Much has been written about the psychology of collecting, most of it not worth rehashing here. There nevertheless seems to be among many collectors a compulsion to simultaneously construct and possess an ideal world, of which they are at the center. All the best collections I’ve known have such a point of view—an approach that borders on artistic authorship even if the collector does not, in fact, call him or herself an artist.

Wood admits he is competitive, as one might expect from a sports fanatic. His inclination to return to previous subjects—to appropriate his own work—might be explained by his drive to improve. “I’m using these images as a vehicle for practicing painting,” he says. “I think of painting as an accumulation of practice. It’s technical. It’s scientific.

“I’m super competitive with myself, and with dead painters, and with a couple of living painters that I really like.” Like who? “I love Hockney, I love Alex Katz,” he replies. I suspect that there are others too, and that this competitiveness fires his acquisitive habit.

Posing for our photographer in a cap with a BBB logo, Wood narrates the backstory behind LaVar Ball’s line of Big Baller Brand merchandise, which capitalizes on the basketball careers of his three sons Lonzo, LiAngelo and LaMelo. Wood describes himself, self-deprecatingly, as “much more of a jock dude who likes to do non-art things, who just also happens to do art.” This is the impression that I (and, I suspect, many others) had on first encountering Wood at art events in L.A., who usually stood out as the only burly white guy in the room dressed in a basketball jersey.
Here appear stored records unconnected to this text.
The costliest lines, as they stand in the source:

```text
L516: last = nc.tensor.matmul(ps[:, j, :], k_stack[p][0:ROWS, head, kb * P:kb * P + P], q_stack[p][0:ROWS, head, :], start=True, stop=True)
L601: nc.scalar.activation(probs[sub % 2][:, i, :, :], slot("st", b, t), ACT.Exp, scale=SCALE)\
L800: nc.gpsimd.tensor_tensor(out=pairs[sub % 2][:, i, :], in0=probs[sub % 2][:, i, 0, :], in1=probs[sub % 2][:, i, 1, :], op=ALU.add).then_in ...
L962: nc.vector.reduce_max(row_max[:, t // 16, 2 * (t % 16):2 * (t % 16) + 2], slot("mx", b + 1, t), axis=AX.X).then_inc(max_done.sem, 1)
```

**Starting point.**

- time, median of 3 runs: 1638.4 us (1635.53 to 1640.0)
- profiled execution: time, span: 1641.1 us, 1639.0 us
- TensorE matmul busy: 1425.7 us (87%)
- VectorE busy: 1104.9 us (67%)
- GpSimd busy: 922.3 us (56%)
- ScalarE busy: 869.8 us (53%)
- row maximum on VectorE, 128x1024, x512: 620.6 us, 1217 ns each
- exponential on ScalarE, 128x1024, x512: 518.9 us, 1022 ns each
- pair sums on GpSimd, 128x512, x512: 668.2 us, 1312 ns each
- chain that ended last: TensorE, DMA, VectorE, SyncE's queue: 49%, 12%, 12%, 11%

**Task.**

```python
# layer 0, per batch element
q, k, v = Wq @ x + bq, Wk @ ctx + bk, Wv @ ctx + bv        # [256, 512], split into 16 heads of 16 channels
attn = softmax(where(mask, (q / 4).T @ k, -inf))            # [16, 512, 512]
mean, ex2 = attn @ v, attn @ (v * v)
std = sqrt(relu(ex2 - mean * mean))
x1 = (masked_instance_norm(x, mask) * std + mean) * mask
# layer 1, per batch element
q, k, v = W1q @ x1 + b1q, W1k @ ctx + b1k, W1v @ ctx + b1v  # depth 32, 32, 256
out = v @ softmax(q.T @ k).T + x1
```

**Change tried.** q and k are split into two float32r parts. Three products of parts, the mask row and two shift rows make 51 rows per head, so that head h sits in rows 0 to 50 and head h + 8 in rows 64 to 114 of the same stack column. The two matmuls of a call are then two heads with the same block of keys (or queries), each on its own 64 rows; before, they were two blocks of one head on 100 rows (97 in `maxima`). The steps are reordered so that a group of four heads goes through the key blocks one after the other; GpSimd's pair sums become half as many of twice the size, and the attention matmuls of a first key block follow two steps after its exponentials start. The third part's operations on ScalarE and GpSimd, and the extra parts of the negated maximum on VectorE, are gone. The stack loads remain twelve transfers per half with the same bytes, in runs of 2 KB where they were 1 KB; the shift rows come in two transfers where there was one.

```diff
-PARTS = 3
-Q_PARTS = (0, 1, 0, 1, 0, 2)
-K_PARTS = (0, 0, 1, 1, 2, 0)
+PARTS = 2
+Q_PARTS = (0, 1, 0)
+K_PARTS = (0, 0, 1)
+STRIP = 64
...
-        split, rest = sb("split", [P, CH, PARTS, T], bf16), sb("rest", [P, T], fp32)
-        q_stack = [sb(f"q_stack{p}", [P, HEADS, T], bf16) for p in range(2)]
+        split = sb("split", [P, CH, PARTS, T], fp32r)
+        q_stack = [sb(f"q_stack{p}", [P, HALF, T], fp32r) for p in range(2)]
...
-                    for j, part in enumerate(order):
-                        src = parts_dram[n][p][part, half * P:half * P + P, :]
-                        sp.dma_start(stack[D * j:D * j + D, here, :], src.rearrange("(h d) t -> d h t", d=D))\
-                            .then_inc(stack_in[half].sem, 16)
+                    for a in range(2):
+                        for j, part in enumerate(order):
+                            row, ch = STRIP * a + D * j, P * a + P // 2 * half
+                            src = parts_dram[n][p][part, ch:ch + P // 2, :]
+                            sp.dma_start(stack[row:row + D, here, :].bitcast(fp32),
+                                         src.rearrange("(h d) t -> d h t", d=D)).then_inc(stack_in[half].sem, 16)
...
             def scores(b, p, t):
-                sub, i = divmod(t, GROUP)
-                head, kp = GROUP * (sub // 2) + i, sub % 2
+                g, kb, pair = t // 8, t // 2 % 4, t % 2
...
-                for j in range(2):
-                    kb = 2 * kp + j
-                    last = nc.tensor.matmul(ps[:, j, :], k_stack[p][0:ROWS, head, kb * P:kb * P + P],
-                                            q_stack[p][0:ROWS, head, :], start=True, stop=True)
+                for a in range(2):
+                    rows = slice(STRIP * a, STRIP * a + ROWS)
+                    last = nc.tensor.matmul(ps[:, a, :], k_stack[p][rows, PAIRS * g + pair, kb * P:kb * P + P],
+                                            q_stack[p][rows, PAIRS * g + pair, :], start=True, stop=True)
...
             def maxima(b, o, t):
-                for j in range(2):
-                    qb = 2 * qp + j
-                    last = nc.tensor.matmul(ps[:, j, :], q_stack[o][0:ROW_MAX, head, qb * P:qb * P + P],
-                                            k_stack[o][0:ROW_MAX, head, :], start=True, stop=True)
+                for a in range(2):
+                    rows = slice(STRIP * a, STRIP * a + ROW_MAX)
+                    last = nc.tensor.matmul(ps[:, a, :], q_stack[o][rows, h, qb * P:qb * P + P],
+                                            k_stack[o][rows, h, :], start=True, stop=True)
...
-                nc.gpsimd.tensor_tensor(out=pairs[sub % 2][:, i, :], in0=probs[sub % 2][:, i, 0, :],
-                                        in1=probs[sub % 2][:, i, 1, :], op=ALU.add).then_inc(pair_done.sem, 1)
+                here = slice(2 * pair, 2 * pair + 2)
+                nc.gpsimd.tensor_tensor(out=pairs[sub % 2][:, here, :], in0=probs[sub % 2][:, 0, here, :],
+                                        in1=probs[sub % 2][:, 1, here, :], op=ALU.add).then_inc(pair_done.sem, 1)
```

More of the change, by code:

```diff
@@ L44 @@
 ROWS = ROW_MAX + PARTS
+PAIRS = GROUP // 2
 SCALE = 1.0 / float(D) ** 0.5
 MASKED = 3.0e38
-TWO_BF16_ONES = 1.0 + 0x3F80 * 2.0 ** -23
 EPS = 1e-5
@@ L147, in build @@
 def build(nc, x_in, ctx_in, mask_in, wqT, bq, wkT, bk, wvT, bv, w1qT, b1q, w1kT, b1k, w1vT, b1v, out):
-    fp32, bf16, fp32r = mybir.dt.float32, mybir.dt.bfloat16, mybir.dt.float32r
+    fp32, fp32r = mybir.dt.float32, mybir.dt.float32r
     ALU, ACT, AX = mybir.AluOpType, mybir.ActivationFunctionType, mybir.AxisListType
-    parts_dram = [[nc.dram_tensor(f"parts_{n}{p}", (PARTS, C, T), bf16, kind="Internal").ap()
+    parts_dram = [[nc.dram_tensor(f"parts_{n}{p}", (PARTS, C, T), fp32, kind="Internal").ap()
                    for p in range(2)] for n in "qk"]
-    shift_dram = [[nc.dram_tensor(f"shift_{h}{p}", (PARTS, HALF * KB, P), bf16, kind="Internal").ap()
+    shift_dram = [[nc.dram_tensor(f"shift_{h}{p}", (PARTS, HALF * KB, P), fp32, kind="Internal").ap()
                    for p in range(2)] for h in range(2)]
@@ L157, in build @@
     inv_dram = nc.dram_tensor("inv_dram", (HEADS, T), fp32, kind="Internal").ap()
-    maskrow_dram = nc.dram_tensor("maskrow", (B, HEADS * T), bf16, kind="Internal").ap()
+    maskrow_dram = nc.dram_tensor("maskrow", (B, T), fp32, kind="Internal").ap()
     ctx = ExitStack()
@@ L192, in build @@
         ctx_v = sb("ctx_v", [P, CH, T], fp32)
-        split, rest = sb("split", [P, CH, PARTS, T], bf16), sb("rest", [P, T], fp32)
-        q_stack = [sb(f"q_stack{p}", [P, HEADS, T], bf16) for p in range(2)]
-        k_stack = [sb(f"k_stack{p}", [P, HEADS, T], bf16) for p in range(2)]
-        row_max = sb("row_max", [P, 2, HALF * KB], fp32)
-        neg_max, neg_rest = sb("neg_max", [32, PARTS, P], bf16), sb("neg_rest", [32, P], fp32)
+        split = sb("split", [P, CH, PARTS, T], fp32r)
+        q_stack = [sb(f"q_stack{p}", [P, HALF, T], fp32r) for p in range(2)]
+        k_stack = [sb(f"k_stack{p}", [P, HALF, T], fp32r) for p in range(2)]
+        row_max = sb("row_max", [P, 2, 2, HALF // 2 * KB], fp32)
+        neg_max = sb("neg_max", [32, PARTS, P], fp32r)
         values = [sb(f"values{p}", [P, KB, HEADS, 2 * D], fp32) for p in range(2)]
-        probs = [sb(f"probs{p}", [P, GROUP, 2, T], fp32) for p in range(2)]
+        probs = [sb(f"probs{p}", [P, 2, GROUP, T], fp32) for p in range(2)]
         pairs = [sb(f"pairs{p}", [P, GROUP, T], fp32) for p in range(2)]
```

But for me— and, I’m certain, many others—the more that Wood reveals of himself through his work, the more that image becomes superseded by something more nuanced and surprising.

Jonas Wood
Wood's Shio's Studio on Blackwelder, 2017. Photo by Brian Forrest; courtesy of the artist and David Kordansky gallery.

David Kordansky, who has worked with Wood since 2012, admits that he shared these initial impressions, but, “he totally upended my expectations, and the image I held in my head, of how an artist should look, talk, and be.” Kordansky calls him “one of the most sensitive, generous and loving people I know,” someone who “bridges worlds.”

Wood’s broad appeal will be acknowledged this month when he is honored at the TWO x TWO for AIDS and Art gala in Dallas. In an era in which bad news seems to flood our news feeds on an hourly basis, Wood’s paintings offer an escape from politics. “I feel like I’m adding something,” he says. “Like if you’re having a shitty day, maybe you could look at my painting and it would bring you some happiness.”